Jean de Gliniasty : «L’accusation de frappe ukrainienne sur la résidence de Poutine donne un prétexte aux Russes pour durcir leur position»

Deux jours après avoir accusé l’Ukraine d’avoir visé une résidence de Vladimir Poutine à Valdaï avec 91 drones, la Russie persiste. Le 31 décembre, le ministère russe de la Défense diffuse une vidéo et une carte censées prouver l’attaque. Le message est clair : imposer un récit, sans lever les zones d’ombre.

D’après Le Figaro, Kyiv dénonce des « mensonges ». L’Union européenne accuse Moscou de chercher à faire « dérailler » les efforts de paix.
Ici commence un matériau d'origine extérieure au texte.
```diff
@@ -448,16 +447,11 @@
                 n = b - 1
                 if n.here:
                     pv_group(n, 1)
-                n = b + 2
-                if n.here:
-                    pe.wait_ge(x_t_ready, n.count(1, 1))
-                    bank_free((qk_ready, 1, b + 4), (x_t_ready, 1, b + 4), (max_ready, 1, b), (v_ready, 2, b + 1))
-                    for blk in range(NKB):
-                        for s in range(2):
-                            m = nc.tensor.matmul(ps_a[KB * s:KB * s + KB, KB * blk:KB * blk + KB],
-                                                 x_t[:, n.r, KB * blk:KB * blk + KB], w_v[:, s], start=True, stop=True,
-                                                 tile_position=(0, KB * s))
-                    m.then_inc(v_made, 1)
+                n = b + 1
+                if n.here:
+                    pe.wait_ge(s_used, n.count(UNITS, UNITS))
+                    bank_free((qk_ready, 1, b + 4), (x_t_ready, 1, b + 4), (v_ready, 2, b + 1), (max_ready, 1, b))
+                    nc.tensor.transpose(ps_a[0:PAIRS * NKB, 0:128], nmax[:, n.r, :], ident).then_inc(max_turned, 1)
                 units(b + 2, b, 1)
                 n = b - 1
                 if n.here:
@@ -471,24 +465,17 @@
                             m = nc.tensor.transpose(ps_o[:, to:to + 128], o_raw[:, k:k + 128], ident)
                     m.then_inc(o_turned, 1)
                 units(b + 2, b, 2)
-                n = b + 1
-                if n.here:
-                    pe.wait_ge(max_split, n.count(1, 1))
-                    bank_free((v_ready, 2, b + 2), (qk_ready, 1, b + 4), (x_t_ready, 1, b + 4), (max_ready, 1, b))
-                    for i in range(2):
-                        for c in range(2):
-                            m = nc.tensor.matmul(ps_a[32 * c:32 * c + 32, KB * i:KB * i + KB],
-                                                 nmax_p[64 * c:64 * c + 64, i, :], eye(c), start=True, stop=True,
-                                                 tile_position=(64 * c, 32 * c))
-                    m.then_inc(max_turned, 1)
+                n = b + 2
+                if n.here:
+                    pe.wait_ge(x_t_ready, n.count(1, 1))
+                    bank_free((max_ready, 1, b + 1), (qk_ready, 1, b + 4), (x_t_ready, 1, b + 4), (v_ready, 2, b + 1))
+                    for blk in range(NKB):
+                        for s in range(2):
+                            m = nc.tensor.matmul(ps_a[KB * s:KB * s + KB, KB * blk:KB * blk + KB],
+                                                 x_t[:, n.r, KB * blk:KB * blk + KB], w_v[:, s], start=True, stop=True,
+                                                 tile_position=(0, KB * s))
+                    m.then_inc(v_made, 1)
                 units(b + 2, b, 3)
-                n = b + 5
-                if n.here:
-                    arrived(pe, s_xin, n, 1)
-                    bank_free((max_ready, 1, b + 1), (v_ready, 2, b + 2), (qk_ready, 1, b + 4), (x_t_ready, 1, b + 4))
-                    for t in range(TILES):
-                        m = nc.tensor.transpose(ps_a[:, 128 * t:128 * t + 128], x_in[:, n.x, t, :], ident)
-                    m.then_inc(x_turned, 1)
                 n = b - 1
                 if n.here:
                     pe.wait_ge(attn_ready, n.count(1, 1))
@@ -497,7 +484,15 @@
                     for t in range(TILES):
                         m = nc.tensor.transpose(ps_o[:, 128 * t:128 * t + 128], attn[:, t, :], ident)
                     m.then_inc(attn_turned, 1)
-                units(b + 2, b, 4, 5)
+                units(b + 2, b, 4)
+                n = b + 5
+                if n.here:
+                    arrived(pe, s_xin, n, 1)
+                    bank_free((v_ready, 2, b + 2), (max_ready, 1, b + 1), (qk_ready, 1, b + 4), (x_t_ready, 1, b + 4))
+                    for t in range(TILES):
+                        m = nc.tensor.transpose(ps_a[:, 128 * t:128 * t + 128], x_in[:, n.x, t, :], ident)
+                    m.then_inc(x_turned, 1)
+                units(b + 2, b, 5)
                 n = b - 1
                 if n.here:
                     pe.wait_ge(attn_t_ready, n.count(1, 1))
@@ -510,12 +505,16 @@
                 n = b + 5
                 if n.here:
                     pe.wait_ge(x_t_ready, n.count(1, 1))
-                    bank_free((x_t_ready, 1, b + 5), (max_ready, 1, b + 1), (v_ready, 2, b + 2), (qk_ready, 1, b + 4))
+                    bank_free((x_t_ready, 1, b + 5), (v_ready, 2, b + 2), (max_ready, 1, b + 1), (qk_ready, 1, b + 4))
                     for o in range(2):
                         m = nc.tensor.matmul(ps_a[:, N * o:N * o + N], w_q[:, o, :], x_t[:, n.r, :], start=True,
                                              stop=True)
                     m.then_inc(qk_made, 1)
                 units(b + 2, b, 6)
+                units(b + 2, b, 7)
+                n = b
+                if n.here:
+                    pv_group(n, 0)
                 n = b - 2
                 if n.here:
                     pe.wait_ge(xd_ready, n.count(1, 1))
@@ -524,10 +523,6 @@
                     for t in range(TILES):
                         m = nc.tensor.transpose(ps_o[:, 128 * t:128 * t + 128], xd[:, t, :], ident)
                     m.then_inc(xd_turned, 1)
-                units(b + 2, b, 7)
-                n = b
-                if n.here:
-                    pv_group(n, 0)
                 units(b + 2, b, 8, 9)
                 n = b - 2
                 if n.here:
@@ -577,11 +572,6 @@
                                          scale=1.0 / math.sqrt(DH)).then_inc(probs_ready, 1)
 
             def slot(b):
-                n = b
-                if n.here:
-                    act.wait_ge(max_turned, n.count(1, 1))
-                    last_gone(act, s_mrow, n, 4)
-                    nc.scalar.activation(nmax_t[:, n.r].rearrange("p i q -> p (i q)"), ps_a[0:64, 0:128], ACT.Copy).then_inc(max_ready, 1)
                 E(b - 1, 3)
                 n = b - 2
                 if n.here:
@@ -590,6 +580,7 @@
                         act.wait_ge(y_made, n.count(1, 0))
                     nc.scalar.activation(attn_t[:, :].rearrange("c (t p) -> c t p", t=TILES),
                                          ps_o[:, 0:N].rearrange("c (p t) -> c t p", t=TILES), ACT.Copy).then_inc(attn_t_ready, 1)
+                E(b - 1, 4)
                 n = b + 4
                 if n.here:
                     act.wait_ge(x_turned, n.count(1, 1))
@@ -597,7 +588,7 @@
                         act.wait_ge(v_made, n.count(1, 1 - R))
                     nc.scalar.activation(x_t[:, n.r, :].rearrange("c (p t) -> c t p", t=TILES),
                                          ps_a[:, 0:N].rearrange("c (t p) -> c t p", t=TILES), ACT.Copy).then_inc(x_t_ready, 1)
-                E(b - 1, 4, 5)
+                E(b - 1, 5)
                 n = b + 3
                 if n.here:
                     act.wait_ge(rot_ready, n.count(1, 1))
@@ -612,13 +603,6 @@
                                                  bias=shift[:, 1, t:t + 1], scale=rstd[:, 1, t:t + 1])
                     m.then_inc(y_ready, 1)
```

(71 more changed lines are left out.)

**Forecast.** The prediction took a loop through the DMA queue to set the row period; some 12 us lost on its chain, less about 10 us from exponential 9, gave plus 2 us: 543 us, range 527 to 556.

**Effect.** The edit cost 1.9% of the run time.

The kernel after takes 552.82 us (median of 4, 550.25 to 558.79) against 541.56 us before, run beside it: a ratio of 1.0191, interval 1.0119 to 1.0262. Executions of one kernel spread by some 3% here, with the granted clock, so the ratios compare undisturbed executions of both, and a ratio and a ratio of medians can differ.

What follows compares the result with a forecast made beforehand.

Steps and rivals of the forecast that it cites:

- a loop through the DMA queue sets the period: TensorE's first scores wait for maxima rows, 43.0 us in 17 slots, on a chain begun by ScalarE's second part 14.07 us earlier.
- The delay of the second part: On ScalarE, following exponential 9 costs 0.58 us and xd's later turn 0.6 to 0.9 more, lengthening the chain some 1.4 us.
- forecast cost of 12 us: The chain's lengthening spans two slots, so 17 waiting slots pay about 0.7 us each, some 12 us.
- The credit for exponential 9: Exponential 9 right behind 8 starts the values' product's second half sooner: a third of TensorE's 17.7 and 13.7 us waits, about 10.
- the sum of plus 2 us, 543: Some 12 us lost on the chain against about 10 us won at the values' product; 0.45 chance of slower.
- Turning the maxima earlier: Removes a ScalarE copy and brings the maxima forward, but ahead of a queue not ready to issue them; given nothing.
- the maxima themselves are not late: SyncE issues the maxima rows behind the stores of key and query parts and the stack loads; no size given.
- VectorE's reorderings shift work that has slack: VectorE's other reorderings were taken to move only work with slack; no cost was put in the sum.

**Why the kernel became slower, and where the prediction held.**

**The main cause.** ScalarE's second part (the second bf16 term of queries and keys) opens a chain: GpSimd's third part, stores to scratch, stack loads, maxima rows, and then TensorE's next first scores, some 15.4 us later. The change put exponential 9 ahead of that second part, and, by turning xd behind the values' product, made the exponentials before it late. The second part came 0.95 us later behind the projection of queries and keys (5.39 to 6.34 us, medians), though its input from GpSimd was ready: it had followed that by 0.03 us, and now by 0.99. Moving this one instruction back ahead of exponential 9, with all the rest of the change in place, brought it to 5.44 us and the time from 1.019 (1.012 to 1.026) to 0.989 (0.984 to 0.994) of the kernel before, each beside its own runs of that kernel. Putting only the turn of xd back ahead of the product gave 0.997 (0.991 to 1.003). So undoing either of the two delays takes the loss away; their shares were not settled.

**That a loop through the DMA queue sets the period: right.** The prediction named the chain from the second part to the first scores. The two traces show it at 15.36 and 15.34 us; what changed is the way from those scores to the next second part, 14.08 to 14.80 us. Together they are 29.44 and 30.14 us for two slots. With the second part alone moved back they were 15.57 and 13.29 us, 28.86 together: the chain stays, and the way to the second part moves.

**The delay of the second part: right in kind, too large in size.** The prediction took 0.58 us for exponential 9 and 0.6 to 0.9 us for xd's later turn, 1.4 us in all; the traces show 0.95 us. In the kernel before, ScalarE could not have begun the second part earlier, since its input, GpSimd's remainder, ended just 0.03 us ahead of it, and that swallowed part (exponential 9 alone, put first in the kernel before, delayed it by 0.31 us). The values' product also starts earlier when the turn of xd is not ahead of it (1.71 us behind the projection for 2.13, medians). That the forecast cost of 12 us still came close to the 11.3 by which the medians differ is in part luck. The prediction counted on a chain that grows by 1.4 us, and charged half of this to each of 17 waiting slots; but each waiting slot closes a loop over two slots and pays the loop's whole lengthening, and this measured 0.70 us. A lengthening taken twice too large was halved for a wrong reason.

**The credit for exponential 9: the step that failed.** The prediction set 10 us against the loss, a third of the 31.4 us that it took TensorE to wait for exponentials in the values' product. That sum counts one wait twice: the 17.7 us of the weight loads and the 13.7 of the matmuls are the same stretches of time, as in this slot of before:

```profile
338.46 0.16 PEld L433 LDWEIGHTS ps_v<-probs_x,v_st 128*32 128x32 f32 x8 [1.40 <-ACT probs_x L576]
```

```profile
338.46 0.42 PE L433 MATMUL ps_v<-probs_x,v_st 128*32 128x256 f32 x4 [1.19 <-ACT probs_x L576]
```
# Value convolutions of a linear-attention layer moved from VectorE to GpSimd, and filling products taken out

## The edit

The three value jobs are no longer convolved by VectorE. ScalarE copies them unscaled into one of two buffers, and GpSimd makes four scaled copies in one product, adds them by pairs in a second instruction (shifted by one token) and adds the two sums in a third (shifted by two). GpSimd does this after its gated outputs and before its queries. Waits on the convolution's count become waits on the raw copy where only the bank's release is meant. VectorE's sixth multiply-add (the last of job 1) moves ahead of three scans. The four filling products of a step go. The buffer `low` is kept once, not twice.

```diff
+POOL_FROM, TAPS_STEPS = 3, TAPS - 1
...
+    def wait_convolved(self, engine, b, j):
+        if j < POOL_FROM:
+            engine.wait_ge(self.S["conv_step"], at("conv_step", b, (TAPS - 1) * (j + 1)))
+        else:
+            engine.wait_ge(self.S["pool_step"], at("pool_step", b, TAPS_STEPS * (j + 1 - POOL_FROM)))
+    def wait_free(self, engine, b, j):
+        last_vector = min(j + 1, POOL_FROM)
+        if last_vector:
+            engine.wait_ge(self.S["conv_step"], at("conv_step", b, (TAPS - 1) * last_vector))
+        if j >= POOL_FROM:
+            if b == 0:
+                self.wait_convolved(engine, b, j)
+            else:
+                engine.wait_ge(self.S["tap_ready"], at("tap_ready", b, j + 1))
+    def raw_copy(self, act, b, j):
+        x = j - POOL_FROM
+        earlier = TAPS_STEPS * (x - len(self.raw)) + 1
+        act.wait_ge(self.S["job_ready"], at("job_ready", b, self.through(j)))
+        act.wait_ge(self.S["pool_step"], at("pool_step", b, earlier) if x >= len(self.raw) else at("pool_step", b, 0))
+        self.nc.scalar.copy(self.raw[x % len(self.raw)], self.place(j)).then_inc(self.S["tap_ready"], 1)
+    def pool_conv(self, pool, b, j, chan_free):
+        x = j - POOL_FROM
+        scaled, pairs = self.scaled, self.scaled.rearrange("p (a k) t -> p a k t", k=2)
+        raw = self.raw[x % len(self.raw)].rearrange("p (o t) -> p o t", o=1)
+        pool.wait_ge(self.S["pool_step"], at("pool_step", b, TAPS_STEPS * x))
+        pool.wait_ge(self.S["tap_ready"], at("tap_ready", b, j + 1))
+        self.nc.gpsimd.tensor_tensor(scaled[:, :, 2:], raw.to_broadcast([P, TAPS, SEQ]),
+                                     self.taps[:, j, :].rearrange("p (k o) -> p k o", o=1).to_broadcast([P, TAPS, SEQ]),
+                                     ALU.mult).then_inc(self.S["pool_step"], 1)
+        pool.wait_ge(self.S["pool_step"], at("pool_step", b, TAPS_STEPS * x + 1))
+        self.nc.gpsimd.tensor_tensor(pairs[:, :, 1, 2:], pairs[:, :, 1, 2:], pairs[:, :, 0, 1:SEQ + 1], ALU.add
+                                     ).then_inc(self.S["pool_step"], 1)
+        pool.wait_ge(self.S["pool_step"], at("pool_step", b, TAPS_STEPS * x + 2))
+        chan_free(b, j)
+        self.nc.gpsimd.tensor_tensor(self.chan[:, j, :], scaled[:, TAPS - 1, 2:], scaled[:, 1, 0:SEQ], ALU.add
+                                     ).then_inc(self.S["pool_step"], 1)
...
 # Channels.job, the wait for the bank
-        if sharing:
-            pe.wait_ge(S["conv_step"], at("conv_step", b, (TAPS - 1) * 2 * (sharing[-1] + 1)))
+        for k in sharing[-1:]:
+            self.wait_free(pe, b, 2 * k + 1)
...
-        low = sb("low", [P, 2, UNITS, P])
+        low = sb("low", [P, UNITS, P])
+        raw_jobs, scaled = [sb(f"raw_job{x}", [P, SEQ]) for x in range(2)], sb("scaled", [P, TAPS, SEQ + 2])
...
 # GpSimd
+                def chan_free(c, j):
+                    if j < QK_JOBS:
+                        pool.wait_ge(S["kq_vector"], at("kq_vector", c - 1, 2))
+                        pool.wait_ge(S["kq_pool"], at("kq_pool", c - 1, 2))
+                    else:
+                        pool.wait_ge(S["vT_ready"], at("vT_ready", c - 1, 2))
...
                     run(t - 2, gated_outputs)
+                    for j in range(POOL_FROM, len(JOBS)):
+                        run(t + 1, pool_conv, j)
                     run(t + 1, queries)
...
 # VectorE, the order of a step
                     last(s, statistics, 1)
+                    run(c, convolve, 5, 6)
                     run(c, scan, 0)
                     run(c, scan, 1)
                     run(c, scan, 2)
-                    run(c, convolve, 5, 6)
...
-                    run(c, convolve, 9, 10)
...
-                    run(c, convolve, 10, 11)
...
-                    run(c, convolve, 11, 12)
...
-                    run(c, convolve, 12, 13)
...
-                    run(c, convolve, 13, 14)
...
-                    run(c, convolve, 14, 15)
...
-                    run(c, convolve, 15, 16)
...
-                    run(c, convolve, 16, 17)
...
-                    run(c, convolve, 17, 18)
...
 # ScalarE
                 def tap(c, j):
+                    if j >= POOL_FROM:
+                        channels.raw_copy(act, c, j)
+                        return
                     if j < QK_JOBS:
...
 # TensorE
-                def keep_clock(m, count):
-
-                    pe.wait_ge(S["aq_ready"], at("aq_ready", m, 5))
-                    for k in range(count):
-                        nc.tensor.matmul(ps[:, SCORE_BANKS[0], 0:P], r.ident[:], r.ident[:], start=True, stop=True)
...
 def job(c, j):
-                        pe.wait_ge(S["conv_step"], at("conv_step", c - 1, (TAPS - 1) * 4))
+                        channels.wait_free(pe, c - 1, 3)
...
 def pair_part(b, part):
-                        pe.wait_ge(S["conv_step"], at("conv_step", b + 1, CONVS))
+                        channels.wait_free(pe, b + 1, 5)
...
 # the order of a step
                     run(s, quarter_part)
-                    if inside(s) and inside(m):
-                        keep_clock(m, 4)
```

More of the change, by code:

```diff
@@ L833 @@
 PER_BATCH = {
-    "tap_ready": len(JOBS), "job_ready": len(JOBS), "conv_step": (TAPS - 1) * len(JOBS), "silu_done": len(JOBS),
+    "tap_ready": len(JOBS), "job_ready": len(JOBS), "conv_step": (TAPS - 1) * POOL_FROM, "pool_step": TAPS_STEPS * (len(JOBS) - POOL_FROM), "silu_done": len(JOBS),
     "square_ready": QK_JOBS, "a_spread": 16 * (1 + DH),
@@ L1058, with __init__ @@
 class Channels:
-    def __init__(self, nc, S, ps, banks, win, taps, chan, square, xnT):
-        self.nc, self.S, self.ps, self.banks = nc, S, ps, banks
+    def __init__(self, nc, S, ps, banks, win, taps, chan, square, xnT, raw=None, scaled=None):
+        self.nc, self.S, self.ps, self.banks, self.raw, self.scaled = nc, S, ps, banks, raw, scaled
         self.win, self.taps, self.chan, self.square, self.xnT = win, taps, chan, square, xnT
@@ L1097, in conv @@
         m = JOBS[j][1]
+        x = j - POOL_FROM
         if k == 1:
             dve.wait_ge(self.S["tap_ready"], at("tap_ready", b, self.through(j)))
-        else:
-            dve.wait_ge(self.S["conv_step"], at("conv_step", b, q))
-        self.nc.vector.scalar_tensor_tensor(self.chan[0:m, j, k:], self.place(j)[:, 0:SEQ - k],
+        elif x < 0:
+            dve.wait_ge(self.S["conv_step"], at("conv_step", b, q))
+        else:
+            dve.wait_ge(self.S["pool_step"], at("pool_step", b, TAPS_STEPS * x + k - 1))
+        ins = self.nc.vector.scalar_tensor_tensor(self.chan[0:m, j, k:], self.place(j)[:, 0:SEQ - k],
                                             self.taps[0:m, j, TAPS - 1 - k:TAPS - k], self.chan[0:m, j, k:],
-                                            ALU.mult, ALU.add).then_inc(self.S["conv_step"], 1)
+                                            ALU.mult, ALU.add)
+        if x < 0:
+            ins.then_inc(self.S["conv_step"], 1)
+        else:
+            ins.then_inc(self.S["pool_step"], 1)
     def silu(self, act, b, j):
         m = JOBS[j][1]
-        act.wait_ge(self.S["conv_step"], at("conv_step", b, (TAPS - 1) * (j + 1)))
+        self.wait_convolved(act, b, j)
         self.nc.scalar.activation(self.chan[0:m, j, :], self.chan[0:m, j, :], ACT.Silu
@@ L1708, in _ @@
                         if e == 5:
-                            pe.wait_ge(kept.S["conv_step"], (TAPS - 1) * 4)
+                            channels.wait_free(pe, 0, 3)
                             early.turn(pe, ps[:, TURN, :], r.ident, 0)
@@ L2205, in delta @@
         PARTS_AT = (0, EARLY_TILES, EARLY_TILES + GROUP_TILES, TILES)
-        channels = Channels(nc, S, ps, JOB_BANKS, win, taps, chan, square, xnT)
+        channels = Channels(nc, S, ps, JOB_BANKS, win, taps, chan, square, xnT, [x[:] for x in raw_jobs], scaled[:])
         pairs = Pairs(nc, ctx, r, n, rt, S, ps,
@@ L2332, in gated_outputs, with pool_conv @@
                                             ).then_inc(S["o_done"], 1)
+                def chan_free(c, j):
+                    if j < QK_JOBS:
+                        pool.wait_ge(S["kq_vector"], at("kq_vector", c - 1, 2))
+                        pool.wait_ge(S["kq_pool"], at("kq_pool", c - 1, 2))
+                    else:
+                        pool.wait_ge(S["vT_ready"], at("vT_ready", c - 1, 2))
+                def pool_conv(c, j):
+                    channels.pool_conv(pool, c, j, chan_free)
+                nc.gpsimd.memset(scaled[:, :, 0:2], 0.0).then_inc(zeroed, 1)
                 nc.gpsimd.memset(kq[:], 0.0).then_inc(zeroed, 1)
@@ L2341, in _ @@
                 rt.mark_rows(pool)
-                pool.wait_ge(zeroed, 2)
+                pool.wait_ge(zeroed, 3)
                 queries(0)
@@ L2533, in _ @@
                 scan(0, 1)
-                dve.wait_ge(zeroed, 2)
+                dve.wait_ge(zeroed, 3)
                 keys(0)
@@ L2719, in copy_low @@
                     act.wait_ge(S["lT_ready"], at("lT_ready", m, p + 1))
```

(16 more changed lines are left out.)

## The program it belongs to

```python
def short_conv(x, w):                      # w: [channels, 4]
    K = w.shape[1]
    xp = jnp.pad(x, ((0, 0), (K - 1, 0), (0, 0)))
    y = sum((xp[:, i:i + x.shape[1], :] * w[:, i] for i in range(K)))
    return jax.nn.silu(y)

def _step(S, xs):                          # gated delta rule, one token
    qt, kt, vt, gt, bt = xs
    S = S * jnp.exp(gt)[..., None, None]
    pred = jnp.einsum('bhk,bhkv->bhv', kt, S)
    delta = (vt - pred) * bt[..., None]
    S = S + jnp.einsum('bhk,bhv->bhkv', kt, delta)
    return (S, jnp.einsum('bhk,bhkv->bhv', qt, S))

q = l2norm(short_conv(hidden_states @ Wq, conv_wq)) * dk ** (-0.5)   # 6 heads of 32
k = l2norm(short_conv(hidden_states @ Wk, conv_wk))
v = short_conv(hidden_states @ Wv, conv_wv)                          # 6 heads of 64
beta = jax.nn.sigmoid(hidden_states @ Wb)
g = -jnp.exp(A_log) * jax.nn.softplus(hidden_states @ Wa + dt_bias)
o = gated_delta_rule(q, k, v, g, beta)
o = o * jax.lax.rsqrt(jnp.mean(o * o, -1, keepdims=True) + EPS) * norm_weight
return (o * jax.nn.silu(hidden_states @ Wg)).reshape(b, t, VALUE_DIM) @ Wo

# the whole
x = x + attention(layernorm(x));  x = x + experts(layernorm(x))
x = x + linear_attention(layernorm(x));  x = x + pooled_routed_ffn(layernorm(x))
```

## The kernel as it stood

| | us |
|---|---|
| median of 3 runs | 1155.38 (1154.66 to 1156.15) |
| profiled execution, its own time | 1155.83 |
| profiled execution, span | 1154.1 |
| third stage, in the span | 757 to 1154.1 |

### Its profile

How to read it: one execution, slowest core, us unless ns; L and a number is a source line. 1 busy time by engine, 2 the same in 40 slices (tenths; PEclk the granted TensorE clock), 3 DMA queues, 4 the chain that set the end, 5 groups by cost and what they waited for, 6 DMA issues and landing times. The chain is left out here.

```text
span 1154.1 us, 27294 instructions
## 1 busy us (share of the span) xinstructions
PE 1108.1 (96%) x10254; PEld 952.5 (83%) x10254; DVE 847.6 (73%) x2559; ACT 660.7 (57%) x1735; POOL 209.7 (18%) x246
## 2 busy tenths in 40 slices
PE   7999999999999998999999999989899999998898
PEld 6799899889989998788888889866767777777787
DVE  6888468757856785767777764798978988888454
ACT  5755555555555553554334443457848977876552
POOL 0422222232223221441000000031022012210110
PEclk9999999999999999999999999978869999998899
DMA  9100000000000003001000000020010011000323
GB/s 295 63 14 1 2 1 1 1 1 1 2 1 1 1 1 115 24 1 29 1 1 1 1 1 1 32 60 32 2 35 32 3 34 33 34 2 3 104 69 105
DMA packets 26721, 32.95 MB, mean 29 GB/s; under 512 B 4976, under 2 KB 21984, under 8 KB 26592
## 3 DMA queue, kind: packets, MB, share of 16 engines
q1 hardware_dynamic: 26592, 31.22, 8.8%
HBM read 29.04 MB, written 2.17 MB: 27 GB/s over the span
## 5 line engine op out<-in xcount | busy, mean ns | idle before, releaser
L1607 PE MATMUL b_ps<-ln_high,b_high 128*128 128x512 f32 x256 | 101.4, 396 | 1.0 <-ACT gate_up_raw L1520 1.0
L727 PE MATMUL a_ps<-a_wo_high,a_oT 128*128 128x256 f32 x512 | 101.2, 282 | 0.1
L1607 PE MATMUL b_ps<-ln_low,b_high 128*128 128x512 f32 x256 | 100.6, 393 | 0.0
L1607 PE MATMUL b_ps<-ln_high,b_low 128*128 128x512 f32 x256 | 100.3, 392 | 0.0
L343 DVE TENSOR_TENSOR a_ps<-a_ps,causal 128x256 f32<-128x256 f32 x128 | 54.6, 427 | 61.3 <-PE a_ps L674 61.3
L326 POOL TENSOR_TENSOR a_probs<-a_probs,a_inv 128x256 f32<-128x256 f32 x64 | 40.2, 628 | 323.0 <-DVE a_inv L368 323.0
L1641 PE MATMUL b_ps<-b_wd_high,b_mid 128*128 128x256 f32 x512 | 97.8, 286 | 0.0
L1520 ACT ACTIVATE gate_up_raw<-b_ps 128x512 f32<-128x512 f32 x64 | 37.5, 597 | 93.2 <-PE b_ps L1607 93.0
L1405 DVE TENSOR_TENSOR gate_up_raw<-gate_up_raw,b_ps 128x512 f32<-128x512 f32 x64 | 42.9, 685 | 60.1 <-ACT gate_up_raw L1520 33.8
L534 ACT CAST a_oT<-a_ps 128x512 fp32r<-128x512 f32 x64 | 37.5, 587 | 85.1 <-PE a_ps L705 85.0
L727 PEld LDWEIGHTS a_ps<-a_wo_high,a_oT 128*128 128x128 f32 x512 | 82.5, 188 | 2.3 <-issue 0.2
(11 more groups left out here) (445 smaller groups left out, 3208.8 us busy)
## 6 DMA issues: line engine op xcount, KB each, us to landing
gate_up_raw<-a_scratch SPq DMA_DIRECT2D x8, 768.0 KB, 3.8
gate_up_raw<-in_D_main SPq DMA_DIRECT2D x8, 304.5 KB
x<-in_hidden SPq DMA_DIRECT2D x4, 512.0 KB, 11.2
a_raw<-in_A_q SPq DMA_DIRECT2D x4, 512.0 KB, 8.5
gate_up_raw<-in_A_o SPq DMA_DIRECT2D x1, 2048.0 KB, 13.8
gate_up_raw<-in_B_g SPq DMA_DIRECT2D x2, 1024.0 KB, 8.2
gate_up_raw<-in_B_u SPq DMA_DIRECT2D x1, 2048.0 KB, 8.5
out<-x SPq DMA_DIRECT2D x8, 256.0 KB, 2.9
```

Le flou persiste, mais la communication russe, elle, avance à pas comptés.

Une guerre de l’information assumée

L’objectif dépasse largement l’incident militaire. Le Kremlin active une stratégie connue : dramatiser une menace, personnaliser la cible, puis internationaliser l’accusation. Moscou cherche à délégitimer toute dynamique diplomatique qu’elle juge défavorable et à réinstaller une logique de confrontation.

« C’est un moyen très habile pour infléchir la position américaine et pousser Donald Trump à durcir le ton », analyse Jean de Gliniasty, ancien ambassadeur de France à Moscou.

Peser sur la paix par le récit

En brandissant images et accusations, la Russie tente de reprendre l’initiative politique. La propagande devient un levier central. Elle prépare les opinions, justifie l’escalade et fragilise les négociations avant même qu’elles n’aboutissent.